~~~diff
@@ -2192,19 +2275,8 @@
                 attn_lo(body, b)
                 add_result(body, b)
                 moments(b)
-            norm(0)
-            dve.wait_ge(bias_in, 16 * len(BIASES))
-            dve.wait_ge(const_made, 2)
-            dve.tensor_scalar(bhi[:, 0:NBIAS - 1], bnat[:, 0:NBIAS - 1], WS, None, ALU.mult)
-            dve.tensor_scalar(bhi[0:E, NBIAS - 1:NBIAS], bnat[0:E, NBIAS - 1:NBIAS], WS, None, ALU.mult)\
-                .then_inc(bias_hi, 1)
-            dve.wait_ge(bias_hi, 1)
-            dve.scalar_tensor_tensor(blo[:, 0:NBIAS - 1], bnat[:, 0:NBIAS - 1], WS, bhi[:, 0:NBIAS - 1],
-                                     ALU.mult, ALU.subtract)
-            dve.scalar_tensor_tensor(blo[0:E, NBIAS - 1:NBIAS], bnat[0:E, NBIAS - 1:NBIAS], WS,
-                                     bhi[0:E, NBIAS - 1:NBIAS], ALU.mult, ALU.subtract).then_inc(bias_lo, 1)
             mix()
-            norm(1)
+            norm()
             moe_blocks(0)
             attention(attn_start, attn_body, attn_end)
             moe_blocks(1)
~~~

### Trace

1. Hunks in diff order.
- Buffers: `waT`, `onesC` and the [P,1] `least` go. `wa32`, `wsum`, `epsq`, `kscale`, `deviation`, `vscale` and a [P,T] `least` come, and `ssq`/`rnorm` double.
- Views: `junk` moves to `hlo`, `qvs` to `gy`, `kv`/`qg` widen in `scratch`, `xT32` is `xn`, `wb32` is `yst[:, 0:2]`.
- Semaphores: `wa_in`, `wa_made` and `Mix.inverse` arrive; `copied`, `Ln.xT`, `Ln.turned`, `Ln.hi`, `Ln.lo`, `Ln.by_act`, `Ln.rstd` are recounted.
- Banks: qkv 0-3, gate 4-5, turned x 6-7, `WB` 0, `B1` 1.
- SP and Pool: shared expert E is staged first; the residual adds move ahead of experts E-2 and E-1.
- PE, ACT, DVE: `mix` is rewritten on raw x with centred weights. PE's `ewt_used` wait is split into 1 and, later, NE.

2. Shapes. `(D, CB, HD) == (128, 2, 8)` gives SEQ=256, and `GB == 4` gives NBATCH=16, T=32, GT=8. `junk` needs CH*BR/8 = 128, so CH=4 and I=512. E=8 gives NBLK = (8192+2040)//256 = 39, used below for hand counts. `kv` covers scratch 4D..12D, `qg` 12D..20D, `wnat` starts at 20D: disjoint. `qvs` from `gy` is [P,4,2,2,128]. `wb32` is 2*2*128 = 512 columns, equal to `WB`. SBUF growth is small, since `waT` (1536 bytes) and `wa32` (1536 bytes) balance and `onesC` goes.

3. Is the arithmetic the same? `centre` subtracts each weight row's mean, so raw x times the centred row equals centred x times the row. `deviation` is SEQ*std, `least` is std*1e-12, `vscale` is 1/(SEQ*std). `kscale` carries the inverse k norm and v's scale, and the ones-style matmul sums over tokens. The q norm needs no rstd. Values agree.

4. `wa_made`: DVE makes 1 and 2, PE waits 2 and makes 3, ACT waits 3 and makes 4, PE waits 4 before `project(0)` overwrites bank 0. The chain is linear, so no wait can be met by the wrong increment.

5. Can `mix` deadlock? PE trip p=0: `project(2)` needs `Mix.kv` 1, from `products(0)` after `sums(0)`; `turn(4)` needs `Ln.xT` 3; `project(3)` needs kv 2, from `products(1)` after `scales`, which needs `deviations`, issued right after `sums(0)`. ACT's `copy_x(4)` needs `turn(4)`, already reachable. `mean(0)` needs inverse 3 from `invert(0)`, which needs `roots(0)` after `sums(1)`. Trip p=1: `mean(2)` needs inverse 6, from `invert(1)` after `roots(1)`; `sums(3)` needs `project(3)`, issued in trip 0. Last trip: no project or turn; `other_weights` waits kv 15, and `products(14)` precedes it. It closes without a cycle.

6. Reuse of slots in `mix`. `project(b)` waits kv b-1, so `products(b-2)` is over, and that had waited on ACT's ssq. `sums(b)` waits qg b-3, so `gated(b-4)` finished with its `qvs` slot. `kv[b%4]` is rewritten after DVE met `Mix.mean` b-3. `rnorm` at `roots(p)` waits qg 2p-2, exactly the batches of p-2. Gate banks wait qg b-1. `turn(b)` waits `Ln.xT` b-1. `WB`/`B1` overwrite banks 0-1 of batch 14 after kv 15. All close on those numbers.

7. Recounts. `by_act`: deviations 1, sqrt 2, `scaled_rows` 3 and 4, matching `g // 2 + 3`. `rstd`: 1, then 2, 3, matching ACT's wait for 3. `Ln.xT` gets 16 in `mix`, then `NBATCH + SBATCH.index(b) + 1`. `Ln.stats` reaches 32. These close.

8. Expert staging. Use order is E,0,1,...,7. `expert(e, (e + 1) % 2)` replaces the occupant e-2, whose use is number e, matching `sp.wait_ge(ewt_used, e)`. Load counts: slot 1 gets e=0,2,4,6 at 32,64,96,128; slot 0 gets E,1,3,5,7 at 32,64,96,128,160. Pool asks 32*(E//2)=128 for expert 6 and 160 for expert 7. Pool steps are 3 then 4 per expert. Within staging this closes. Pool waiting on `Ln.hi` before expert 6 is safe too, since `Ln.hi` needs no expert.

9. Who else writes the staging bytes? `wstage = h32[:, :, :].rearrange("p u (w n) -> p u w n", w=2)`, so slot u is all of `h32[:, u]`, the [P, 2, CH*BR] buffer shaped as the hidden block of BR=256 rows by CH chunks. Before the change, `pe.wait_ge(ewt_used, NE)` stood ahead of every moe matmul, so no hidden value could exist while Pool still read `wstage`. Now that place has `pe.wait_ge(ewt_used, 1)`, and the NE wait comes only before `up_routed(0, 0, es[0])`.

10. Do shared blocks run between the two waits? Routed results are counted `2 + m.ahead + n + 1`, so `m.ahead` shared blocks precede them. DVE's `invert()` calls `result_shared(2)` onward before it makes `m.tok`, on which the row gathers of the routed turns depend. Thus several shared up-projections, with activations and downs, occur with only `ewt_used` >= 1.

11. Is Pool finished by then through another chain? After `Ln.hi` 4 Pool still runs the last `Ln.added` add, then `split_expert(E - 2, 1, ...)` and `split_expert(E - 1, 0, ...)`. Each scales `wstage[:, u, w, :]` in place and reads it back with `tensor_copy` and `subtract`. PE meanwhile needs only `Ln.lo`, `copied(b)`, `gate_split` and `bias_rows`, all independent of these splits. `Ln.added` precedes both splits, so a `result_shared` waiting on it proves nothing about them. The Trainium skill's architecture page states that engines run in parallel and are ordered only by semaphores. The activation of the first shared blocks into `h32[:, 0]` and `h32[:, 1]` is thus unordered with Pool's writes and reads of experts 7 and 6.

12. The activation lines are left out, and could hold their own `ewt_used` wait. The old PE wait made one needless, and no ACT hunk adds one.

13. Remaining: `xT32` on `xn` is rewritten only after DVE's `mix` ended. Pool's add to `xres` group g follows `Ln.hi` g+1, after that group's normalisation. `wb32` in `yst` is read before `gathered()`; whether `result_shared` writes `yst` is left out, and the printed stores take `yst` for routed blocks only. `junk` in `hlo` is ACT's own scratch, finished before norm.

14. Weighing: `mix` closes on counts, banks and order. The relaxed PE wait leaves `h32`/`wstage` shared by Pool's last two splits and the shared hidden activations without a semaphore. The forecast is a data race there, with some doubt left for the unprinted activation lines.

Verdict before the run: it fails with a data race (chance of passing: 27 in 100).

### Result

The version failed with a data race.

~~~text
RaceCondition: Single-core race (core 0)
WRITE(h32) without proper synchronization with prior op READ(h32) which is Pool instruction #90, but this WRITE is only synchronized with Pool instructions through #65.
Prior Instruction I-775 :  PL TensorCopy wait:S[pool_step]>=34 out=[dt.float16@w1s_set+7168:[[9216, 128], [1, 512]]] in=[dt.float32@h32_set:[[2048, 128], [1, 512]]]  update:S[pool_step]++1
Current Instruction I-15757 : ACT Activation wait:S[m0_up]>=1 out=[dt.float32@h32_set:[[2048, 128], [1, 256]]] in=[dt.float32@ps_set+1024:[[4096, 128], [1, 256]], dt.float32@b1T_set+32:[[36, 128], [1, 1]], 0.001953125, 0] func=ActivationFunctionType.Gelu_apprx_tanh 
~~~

********************

WHAT IS BEING ASKED - For each line of the material that includes the word "turned", make a copy.

RESPONSE -
- Semaphores: `wa_in`, `wa_made` and `Mix.inverse` arrive; `copied`, `Ln.xT`, `Ln.turned`, `Ln.hi`, `Ln.lo`, `Ln.by_act`, `Ln.rstd` are recounted.
- Banks: qkv 0-3, gate 4-5, turned x 6-7, `WB` 0, `B1` 1.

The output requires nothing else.